PURPOSE: This randomized phase I/II trial is studying the best dose of bevacizumab when given together with sorafenib as first-line therapy in treating patients with locally advanced or metastatic liver cancer.(Phase I closed to accrual as of 11/03/2010)
Conditions: Liver Cancer
Intervention / Treatment:
BIOLOGICAL: bevacizumab, DRUG: sorafenib tosylate
Location: United States
Study Design and Phases
Study Type: INTERVENTIONAL
Phase: PHASE1, PHASE2
Primary Purpose: TREATMENT
Allocation: RANDOMIZED
Interventional Model: PARALLEL
Masking: NONE | DISEASE CHARACTERISTICS:
* Histologically or cytologically confirmed hepatocellular carcinoma
* Locally advanced or metastatic disease that is not amenable to treatment with surgery or to orthotopic liver transplant
* Child Pugh class A or B7 disease
* Measurable disease
* No mixed cholangiocarcinoma/hepatocellular carcinoma
* No current or previously resected brain metastases
PATIENT CHARACTERISTICS:
* ECOG performance status 0-1
* Life expectancy ≥ 3 months
* ANC ≥ 1,200/mm³
* Platelet count ≥ 75,000/mm³
* Hemoglobin ≥ 9.0 g/dL
* Total bilirubin ≤ 1.5 times upper limit of normal (ULN)
* AST ≤ 5 times ULN
* Alkaline phosphatase ≤ 5 times ULN
* Urine protein ≤ 1+ by urine protein:creatinine ratio OR 24-hour urine protein \< 1 g
* QTc interval ≤ 500 msec on baseline EKG
* Not pregnant or nursing
* Negative pregnancy test
* Fertile patients must use effective contraception during and for ≥ 2 weeks after sorafenib tosylate and 6 months after bevacizumab
* None of the following risk factors for decreased LVEF:
* Prior treatment with anthracyclines
* History of myocardial infarction within the past 12 months
* No uncontrolled hypertension (defined as systolic blood pressure \[BP\] \> 150 mm Hg or diastolic BP \> 100 mm Hg) despite optimal medical management
* No New York Heart Association class III-IV congestive heart failure
* No cardiac ventricular arrhythmias requiring antiarrhythmic therapy
* No history of hypertensive crisis or hypertensive encephalopathy
* No cardiac ventricular arrhythmia requiring anti-arrhythmic therapy within the past 6 months
* None of the following within the past 6 months:
* Transient ischemic attack
* Cerebrovascular accident
* Unstable angina or angina
* Clinically significant peripheral artery disease (i.e., claudication in less than one block) or any other arterial thrombotic event
* Abdominal fistula, gastrointestinal perforation, or intra-abdominal abscess
* Significant vascular disease (e.g., aortic aneurysm, aortic dissection) or recent peripheral arterial thrombosis
* No active or recent history of hemoptysis (≥ ½ teaspoon of bright red blood per episode) within the past 30 days
* No evidence of bleeding diathesis (greater than normal risk of bleeding) or coagulopathy (in the absence of therapeutic anticoagulation)

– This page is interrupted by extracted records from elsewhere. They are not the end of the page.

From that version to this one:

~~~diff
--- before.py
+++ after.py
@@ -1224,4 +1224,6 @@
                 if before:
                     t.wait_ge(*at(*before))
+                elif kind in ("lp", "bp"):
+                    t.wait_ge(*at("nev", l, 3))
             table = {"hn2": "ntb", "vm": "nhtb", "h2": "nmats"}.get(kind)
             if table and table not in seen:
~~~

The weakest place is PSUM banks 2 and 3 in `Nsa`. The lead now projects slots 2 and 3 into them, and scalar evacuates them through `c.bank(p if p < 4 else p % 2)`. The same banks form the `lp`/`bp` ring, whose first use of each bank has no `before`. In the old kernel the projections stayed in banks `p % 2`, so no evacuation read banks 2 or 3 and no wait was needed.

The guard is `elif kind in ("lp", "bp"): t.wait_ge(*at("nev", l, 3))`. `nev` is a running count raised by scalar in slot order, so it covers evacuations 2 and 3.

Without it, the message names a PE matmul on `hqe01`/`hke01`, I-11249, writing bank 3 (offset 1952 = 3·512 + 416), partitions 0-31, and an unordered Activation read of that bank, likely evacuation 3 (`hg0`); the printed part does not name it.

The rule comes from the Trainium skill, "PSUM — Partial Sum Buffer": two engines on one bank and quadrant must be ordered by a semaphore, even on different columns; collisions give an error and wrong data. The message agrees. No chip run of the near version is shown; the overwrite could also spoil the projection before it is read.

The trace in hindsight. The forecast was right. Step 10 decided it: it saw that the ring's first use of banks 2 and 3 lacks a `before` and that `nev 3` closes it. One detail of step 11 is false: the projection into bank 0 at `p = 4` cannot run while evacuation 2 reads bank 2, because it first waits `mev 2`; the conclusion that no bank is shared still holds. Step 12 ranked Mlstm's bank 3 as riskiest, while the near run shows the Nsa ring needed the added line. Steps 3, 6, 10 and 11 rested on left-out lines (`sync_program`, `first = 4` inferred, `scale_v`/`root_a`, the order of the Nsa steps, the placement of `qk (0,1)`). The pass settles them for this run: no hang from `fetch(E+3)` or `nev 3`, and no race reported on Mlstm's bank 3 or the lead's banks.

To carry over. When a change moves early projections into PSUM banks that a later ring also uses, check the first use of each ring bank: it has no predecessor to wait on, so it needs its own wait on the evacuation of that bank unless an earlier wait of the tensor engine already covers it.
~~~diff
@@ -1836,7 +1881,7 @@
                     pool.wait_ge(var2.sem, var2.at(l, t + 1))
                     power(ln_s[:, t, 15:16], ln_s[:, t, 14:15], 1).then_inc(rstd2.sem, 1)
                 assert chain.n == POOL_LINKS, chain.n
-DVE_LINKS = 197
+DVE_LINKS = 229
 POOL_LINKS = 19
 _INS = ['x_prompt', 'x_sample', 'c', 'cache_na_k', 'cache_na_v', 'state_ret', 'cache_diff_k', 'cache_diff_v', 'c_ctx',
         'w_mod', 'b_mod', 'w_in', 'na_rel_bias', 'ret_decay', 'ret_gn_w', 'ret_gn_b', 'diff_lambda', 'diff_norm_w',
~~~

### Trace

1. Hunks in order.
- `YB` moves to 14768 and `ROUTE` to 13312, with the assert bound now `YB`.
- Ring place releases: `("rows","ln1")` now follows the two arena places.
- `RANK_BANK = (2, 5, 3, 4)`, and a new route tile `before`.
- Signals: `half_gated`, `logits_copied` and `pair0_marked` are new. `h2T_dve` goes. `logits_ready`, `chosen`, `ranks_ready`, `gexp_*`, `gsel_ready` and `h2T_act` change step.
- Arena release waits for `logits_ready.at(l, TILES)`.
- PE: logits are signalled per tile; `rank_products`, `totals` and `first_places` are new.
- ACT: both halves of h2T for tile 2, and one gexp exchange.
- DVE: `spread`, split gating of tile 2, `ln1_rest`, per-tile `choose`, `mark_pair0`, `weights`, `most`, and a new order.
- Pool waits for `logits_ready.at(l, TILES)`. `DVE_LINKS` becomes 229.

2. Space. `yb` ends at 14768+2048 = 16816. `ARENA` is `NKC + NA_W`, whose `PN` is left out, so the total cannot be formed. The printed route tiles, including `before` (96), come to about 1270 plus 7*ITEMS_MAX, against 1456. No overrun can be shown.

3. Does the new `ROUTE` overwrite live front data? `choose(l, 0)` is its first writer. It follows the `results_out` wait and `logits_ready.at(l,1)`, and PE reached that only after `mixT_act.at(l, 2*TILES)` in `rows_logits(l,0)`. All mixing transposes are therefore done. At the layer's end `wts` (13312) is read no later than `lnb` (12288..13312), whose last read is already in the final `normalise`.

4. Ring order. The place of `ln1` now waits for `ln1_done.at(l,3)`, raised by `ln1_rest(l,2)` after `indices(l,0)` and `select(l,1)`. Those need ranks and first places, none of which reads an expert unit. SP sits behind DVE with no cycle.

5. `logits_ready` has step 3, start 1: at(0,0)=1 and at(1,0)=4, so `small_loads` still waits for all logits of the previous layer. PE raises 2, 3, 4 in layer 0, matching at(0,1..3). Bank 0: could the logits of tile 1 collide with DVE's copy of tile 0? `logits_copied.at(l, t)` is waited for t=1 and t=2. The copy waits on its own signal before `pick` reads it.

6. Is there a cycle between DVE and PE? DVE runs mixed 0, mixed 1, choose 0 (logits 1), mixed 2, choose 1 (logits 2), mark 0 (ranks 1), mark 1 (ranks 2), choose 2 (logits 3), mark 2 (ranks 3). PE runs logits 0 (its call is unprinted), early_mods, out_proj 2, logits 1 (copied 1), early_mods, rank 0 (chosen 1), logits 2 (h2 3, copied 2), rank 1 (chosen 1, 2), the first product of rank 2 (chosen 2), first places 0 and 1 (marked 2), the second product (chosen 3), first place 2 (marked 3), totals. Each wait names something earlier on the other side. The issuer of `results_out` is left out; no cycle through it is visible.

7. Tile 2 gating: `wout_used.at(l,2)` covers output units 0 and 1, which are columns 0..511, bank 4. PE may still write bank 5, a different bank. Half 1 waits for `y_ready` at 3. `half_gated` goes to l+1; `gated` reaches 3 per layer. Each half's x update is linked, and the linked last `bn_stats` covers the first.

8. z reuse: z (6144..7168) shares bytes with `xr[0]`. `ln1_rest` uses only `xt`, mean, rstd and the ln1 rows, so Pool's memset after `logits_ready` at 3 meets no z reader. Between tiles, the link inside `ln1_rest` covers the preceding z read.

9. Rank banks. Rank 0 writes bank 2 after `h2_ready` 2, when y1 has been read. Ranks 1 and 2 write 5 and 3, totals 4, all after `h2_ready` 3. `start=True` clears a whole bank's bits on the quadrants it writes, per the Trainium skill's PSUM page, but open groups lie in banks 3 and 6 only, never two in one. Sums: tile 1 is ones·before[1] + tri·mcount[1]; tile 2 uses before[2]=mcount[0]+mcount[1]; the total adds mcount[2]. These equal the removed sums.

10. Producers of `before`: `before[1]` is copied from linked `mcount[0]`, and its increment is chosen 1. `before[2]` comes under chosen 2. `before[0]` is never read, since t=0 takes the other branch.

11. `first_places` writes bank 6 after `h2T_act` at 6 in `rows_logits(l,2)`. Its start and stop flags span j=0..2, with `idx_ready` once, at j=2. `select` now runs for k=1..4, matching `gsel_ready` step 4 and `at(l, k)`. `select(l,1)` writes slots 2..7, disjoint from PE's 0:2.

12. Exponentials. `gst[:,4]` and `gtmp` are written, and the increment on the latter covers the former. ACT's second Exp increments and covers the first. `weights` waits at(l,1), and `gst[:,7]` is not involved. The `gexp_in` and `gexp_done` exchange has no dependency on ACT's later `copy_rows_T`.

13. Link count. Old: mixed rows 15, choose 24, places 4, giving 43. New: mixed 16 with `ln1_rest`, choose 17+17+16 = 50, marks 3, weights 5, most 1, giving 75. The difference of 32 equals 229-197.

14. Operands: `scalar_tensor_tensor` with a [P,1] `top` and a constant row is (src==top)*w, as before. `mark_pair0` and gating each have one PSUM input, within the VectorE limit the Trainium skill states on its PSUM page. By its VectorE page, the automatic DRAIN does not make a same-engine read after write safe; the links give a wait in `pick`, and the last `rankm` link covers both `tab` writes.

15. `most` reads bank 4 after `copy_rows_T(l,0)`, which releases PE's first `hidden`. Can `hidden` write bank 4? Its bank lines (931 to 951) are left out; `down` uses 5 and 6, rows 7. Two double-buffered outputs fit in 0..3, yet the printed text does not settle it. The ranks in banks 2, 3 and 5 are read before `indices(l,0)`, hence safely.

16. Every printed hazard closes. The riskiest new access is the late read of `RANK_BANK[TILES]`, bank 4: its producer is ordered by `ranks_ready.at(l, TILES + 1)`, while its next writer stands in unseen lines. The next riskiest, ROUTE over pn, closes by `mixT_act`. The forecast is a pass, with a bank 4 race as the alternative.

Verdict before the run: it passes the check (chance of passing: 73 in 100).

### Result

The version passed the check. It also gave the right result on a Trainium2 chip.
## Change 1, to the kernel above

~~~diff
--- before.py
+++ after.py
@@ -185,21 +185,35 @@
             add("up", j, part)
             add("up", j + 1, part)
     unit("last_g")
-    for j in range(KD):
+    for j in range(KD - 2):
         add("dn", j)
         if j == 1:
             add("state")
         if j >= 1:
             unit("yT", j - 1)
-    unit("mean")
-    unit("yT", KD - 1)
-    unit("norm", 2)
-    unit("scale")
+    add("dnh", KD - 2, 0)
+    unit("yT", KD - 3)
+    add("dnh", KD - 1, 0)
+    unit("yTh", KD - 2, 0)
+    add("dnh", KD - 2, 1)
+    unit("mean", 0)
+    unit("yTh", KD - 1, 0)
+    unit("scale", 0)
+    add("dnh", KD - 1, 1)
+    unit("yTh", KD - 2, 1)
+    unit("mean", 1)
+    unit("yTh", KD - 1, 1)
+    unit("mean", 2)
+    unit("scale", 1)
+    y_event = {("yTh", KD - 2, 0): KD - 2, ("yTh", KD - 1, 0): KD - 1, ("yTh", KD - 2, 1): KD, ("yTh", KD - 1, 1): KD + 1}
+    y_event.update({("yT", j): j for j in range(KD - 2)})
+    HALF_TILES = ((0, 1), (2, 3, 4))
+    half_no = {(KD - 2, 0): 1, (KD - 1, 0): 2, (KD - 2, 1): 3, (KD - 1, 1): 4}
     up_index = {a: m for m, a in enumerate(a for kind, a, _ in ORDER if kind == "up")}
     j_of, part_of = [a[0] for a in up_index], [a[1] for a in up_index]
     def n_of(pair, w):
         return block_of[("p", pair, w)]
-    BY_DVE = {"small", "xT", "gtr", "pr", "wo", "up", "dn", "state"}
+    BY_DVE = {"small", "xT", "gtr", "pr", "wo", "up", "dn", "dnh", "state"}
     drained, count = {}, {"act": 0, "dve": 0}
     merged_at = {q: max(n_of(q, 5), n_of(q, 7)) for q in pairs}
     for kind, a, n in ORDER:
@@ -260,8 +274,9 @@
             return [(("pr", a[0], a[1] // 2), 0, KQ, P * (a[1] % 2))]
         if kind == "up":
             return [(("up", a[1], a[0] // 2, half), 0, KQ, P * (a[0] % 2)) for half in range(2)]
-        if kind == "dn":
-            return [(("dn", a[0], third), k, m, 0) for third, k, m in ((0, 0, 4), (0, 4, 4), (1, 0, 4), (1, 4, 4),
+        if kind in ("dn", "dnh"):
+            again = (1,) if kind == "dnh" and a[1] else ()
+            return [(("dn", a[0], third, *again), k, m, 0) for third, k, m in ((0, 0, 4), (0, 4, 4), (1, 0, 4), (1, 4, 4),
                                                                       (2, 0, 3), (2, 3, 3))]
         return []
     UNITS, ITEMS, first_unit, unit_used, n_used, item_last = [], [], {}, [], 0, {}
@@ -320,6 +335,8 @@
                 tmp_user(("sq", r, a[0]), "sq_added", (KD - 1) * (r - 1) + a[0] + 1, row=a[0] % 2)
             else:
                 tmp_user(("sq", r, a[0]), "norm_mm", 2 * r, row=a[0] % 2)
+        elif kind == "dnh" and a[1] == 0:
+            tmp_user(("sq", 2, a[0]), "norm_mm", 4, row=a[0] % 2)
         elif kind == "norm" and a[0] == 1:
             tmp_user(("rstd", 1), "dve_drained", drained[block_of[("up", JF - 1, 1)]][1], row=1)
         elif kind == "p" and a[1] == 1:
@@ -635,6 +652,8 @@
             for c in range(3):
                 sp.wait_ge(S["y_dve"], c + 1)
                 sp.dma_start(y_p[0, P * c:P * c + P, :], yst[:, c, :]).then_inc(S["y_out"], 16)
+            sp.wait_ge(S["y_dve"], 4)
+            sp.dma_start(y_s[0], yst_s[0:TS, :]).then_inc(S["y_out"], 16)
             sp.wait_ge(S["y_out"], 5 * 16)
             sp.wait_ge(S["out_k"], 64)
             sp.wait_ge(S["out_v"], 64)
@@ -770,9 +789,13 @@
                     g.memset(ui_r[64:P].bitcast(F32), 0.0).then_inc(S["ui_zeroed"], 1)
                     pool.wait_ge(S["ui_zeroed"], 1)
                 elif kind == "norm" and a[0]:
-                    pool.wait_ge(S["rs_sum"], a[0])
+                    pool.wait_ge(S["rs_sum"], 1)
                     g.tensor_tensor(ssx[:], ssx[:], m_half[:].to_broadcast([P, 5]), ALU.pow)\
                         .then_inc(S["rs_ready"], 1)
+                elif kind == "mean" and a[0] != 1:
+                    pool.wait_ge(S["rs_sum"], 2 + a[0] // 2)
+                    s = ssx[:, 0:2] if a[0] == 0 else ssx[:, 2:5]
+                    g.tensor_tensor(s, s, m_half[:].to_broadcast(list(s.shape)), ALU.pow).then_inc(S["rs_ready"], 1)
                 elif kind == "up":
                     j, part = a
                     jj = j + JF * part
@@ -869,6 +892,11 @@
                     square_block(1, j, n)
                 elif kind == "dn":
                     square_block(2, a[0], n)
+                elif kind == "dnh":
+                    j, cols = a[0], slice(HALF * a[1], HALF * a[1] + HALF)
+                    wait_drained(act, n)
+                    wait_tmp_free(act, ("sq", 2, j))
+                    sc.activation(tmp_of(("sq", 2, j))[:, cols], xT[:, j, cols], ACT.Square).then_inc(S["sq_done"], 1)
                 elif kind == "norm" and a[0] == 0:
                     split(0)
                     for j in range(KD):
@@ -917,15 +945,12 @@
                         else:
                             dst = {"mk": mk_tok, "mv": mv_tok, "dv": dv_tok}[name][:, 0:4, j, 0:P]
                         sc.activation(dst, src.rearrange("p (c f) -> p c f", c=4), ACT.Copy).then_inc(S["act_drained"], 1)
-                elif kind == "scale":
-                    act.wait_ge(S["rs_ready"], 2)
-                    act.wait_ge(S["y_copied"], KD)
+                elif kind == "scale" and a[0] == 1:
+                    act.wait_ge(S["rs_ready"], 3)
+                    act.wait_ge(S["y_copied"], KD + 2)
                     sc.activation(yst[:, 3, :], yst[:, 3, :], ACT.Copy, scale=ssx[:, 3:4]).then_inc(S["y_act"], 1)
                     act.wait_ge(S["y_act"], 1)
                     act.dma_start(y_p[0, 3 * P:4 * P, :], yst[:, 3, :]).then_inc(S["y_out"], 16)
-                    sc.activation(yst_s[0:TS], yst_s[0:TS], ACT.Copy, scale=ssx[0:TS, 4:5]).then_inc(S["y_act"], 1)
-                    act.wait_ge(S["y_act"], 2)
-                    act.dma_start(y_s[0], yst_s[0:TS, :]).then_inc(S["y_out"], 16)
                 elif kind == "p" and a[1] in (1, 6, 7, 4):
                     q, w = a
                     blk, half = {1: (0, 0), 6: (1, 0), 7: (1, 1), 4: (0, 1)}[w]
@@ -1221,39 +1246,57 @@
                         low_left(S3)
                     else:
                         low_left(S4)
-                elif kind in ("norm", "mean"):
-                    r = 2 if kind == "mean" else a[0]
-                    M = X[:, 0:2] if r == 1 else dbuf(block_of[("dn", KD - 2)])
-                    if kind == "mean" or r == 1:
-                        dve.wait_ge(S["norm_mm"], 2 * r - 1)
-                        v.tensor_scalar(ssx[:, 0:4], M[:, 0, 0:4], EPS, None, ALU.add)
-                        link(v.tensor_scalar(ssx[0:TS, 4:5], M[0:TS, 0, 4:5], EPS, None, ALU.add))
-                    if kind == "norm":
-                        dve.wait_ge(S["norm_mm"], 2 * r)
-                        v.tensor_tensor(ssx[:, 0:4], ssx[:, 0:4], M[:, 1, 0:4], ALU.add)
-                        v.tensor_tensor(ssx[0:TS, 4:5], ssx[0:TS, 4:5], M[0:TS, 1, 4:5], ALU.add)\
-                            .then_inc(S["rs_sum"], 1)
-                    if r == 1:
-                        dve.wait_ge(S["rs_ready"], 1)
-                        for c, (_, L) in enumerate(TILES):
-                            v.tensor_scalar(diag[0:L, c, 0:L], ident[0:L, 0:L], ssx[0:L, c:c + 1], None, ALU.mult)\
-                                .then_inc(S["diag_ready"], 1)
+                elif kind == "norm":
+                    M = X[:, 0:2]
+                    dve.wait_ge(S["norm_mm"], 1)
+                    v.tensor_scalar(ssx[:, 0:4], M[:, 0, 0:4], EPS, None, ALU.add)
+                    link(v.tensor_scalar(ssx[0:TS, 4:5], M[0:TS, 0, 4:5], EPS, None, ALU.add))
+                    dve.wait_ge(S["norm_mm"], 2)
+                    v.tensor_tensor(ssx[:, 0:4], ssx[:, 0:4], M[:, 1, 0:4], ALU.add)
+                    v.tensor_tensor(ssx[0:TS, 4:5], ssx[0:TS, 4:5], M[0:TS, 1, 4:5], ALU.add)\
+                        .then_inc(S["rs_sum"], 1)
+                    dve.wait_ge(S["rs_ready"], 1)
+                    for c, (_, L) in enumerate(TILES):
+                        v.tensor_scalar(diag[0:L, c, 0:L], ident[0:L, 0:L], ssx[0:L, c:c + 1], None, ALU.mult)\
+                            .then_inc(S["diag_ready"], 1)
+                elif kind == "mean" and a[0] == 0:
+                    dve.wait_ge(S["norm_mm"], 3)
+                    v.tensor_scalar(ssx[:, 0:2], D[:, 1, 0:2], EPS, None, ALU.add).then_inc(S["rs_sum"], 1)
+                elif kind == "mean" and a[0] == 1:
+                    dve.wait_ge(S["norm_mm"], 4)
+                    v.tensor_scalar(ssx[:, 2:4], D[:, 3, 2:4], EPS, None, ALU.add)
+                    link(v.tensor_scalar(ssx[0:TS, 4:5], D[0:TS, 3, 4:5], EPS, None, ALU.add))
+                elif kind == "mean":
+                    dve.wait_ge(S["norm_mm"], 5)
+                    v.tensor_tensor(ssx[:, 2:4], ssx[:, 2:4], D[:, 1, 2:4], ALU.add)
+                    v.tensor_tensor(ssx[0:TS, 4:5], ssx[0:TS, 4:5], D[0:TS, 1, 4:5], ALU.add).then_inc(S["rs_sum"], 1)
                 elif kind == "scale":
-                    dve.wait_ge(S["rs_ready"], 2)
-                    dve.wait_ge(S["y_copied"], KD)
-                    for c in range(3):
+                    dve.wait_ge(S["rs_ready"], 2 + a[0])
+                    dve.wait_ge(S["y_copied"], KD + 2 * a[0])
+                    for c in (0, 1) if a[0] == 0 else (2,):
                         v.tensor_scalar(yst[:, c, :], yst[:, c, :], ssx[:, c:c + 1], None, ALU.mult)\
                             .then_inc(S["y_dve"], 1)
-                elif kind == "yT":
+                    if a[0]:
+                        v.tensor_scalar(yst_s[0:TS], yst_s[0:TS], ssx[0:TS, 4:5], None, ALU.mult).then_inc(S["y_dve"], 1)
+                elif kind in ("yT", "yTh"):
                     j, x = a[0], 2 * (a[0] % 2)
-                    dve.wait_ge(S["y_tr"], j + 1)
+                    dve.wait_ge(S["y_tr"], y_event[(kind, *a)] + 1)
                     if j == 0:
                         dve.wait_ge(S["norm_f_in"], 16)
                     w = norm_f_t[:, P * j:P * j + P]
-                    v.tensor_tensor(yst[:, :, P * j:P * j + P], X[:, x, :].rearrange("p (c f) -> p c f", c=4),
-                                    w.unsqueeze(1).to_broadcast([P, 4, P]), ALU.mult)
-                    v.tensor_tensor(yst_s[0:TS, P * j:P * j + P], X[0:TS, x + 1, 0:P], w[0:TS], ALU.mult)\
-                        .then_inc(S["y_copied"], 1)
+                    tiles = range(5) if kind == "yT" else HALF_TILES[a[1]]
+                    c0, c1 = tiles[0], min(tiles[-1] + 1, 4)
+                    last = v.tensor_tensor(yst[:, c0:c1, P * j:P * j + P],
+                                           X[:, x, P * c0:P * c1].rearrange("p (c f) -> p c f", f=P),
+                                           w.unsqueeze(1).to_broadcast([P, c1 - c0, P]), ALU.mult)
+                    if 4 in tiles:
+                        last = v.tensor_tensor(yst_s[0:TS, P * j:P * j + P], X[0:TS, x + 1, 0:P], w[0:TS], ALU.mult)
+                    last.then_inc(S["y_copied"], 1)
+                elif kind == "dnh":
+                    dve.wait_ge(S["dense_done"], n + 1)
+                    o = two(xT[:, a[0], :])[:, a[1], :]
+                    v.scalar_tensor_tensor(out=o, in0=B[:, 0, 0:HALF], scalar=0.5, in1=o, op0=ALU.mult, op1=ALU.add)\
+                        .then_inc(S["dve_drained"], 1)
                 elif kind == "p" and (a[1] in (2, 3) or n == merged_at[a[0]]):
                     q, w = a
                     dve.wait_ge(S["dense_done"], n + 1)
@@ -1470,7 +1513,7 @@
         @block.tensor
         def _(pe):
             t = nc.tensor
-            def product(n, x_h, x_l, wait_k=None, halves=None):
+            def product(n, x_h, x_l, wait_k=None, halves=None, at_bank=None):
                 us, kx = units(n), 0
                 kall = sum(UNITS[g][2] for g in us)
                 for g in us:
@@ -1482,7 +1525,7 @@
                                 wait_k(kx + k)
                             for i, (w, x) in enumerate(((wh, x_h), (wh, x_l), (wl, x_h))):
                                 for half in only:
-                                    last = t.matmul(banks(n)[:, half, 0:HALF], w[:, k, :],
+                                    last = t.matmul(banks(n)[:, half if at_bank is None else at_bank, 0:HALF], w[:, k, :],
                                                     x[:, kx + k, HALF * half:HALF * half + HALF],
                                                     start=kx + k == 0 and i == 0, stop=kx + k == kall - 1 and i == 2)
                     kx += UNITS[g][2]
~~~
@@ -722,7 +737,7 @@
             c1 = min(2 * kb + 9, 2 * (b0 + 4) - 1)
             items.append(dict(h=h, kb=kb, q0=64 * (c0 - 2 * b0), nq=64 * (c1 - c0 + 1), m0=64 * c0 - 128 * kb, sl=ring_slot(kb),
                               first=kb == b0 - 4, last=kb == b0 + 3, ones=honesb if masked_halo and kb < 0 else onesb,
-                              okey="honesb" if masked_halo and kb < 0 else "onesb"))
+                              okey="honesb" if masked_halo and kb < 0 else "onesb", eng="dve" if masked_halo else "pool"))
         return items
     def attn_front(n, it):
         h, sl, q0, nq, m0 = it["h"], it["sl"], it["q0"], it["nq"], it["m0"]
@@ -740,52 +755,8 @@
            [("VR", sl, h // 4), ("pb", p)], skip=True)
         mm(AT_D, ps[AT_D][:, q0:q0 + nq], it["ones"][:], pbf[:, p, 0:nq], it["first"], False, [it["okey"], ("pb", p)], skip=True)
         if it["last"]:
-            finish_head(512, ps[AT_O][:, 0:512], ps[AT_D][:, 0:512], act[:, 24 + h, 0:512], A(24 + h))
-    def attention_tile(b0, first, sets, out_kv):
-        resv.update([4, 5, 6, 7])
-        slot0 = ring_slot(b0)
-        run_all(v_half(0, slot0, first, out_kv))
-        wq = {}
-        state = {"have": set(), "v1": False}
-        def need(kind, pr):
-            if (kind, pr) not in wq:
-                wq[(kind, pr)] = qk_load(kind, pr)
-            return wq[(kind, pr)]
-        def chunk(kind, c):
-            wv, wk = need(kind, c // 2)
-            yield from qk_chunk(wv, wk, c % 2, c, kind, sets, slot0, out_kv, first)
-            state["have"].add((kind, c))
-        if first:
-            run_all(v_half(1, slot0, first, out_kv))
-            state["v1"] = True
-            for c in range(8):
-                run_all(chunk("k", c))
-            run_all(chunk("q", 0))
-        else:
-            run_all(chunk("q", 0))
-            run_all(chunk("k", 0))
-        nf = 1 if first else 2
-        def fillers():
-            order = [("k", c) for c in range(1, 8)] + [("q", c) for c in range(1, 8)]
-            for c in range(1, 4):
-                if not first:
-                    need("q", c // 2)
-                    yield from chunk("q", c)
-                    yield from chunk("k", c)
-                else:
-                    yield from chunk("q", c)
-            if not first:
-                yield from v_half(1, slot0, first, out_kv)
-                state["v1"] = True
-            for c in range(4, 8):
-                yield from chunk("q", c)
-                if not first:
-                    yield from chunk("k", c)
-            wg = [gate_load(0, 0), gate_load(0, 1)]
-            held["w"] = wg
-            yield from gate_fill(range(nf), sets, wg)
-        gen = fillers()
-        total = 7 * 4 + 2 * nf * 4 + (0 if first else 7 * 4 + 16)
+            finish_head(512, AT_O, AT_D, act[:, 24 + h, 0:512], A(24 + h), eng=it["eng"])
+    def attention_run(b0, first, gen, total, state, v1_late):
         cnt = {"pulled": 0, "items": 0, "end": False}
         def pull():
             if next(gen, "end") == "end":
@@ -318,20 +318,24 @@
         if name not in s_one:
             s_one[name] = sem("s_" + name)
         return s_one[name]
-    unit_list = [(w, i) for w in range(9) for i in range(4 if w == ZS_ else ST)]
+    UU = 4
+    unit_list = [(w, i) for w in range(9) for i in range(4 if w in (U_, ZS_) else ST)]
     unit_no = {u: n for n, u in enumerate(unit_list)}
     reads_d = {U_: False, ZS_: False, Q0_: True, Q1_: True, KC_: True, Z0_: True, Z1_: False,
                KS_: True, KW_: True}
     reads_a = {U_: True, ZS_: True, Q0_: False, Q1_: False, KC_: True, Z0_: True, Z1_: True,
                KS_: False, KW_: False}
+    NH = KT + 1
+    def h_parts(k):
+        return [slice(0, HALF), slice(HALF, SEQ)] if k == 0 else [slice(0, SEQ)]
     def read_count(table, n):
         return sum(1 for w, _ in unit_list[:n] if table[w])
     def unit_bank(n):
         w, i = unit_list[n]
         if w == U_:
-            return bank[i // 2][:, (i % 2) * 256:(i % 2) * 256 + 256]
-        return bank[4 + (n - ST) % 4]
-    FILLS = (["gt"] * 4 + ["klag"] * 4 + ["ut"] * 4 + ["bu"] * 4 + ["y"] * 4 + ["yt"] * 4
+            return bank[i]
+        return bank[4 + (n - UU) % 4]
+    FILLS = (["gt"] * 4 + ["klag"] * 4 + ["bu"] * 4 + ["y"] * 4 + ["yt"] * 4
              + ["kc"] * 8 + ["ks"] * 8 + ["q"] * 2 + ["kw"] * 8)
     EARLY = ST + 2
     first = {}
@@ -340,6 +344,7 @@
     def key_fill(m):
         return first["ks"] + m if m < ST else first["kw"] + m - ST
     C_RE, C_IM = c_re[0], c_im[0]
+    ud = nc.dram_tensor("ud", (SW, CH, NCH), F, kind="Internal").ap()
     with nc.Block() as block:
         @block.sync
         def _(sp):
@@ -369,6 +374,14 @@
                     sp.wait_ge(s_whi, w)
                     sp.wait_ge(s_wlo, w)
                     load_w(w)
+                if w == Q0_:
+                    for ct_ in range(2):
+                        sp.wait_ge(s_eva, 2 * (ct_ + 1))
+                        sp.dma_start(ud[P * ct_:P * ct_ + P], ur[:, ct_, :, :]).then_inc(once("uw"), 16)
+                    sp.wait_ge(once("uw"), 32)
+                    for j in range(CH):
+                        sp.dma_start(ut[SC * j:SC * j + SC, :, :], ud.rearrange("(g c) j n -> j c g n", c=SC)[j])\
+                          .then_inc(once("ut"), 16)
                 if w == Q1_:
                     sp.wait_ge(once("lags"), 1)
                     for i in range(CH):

* No significant traumatic injury within the past 4 weeks
* No serious or non-healing wound, ulcer, or bone fracture
* No uncontrolled intercurrent illness, including, but not limited to, ongoing or active infection, or psychiatric illness/social situations that would limit compliance with study requirements
* No other active malignancy within the past 3 years, except nonmelanotic skin cancer or carcinoma in situ of the cervix
* No comorbid systemic illnesses or other severe concurrent disease which, in the judgment of the investigator, would make the patient inappropriate for entry into this study or interfere significantly with the proper assessment of safety and toxicity of the prescribed regimens
* No history of allergic reactions attributed to compounds of similar chemical or biologic composition to bevacizumab or sorafenib tosylate
PRIOR CONCURRENT THERAPY:
* No prior systemic chemotherapy regimens for hepatocellular carcinoma
* No prior external beam radiation to the primary site
* No prior central thoracic radiation therapy (RT), including RT to the heart
* No prior radiation (if given for another malignancy) to ≥ 25% of the bone marrow
* At least 6 weeks since prior chemoembolization, radioembolization, radiofrequency ablation, or other local ablative therapies
* More than 4 weeks since prior biologic, hormonal, or immune therapy
* More than 4 weeks since prior and no concurrent major surgical procedure or open biopsy
* More than 7 days since prior core biopsy or other minor surgical procedure (placement of a vascular access device allowed)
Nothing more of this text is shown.